III. Ineffective Assistance of Counsel

                        In an “alternative” argument, Eric J.D. argues that his trial counsel was ineffective in one or more respects.  He has waived the right to raise any such argument, however, for failing to raise it in the trial court and failing to preserve trial counsel’s testimony in a Machner hearing.  State v. Machner, 92 Wis.2d 797, 804, 285 N.W.2d 905, 908-09 (Ct. App. 1979); see also State v. Mosley, 201 Wis.2d 36, 48, 547 N.W.2d 806, 811 (Ct. App. 1996).

                        By the Court.–Order affirmed.

                        This opinion will not be published in the official reports.  See Rule 809.23(1)(b)4, Stats.


 

                       

 


 



[1] This appeal is decided by a single judge pursuant to § 752.31(2)(e), Stats.

[2] See Miranda v. Arizona, 384 U.S. 436 (1966). 

[3] Eric J.D., in the company of his mother, went to the police station the following day and made other statements to the officers.  The trial court suppressed those statements, however, and they are not involved on this appeal.

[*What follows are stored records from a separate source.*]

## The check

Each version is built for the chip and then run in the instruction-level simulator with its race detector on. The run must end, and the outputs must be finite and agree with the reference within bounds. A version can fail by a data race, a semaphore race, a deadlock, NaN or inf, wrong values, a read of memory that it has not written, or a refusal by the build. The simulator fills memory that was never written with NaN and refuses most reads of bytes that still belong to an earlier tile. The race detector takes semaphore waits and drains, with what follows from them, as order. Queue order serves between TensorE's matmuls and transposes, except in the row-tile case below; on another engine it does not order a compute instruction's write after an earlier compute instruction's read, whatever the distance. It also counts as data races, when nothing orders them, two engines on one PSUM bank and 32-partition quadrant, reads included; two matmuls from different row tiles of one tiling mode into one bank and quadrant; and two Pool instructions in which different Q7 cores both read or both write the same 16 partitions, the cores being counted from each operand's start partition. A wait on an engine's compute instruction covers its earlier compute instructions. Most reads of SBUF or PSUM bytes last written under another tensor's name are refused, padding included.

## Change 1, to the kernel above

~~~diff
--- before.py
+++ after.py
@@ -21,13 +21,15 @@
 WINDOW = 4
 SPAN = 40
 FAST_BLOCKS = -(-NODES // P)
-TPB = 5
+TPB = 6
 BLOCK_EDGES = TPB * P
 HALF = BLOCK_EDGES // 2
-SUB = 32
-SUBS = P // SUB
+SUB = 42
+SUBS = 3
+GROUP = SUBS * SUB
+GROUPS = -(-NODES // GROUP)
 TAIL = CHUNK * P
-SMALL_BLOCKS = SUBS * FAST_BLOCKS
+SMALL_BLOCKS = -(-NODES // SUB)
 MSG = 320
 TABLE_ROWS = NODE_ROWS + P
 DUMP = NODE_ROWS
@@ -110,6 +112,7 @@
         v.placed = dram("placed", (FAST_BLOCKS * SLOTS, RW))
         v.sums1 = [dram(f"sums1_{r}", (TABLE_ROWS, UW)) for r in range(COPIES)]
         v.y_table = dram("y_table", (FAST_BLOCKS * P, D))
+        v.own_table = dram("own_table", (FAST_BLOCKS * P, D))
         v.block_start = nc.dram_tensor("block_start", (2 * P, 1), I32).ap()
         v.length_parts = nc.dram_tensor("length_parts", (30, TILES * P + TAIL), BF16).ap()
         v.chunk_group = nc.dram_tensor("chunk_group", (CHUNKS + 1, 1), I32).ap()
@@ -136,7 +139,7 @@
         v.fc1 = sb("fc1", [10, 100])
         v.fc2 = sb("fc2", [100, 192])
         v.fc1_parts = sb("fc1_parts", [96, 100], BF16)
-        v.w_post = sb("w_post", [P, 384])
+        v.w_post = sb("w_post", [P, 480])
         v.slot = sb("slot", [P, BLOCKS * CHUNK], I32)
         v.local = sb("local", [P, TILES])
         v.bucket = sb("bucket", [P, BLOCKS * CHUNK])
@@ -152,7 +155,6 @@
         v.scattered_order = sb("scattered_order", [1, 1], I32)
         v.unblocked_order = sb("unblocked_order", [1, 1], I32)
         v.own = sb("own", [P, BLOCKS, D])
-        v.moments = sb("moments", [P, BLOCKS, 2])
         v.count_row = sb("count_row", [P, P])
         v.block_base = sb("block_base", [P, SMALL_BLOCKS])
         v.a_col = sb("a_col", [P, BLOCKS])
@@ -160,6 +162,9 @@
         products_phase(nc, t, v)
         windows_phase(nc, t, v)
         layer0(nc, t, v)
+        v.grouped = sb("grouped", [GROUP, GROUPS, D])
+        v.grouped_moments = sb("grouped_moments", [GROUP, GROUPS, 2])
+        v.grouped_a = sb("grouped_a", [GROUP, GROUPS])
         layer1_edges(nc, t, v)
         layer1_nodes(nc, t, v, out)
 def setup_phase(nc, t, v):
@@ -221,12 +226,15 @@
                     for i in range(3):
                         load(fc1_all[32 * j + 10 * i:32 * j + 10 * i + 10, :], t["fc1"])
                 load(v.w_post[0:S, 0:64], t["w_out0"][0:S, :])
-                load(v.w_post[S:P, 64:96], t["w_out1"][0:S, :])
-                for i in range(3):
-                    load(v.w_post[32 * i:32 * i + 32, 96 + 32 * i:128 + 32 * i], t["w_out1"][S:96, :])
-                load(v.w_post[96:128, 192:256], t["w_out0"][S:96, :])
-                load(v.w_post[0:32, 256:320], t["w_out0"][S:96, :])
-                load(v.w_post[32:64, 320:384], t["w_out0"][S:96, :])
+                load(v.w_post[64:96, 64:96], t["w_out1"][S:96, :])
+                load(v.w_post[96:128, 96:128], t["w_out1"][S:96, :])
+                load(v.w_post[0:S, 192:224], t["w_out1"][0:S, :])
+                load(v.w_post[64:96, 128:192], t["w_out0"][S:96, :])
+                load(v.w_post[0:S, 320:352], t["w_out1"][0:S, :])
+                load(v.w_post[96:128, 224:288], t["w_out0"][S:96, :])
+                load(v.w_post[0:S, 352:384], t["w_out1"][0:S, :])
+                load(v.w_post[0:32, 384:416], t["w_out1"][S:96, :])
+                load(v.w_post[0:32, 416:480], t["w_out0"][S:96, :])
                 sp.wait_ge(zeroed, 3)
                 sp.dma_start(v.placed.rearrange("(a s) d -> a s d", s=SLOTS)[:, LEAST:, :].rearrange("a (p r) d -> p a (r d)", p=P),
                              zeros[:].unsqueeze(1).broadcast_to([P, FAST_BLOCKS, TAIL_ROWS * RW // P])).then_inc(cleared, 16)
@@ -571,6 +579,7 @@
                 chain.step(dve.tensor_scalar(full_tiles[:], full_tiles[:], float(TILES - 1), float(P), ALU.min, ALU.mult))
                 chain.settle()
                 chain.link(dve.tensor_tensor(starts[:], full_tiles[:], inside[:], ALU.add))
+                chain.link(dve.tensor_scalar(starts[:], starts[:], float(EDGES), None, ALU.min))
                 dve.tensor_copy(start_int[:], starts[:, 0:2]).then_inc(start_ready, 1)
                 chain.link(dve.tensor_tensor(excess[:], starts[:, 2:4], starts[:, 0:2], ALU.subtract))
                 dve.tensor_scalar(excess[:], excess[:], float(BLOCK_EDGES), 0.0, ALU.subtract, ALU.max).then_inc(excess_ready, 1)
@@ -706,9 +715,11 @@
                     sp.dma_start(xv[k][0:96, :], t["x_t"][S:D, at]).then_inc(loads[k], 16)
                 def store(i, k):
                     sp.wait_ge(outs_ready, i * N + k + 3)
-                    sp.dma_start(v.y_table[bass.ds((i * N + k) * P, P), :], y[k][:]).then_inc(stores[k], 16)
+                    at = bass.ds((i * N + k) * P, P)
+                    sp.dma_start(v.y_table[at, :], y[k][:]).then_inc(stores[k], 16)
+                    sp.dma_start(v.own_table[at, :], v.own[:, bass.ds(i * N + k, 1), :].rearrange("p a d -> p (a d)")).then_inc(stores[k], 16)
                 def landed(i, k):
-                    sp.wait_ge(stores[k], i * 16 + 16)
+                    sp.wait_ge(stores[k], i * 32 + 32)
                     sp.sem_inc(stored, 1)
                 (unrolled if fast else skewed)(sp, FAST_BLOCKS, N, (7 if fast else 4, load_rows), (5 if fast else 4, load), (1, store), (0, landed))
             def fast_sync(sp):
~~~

[4] Eric J.D.’s suppression hearing testimony, and that of the officer, is discussed further in Section II of this opinion, and we incorporate that discussion here.

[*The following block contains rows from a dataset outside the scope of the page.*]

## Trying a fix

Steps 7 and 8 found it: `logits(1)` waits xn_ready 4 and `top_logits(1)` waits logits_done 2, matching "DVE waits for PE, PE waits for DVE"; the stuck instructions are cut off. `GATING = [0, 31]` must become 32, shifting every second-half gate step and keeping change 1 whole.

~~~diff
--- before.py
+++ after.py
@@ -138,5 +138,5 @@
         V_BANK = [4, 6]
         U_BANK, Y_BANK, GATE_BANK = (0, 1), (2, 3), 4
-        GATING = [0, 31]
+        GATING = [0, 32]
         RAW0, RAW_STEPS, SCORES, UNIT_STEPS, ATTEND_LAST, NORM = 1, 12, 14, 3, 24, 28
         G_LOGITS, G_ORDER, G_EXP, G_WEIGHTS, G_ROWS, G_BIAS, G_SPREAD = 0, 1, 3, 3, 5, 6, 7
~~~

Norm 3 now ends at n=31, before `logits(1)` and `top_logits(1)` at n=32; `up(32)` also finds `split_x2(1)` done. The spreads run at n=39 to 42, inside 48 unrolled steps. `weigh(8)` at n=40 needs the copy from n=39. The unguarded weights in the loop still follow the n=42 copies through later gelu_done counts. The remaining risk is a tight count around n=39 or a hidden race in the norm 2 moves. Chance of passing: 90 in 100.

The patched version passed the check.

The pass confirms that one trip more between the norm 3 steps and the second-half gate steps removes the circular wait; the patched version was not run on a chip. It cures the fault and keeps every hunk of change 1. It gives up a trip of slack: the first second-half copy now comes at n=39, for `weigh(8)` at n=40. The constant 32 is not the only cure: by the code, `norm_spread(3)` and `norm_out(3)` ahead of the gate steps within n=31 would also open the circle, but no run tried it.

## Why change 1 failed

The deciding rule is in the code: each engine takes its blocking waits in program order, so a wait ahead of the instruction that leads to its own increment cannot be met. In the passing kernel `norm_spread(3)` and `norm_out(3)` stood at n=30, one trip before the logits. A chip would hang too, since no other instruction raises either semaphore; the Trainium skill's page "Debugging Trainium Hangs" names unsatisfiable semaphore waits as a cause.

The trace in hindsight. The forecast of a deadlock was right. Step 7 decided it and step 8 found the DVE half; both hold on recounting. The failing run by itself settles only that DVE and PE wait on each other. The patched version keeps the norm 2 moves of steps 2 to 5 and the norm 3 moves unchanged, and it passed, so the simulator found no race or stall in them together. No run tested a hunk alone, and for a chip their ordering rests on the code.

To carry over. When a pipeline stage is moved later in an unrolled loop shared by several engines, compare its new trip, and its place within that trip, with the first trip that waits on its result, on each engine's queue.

[5] At the conclusion of the February 13, 1997, hearing, Eric J.D.’s counsel stated, “Officer Sharp[e]’s testimony cannot be entered in today for testimony … because we have a second trial that is taking place right now, and that (sic) is not a hearsay exception that would allow his testimony today to be put forward at this fact finding hearing.”  He did not elaborate further on the point, and he has now renewed this “argument” on appeal.  He argues only that the State “rested” its entire case at the conclusion of the first hearing.  We find no such statement by the prosecutor in the transcript of the proceeding.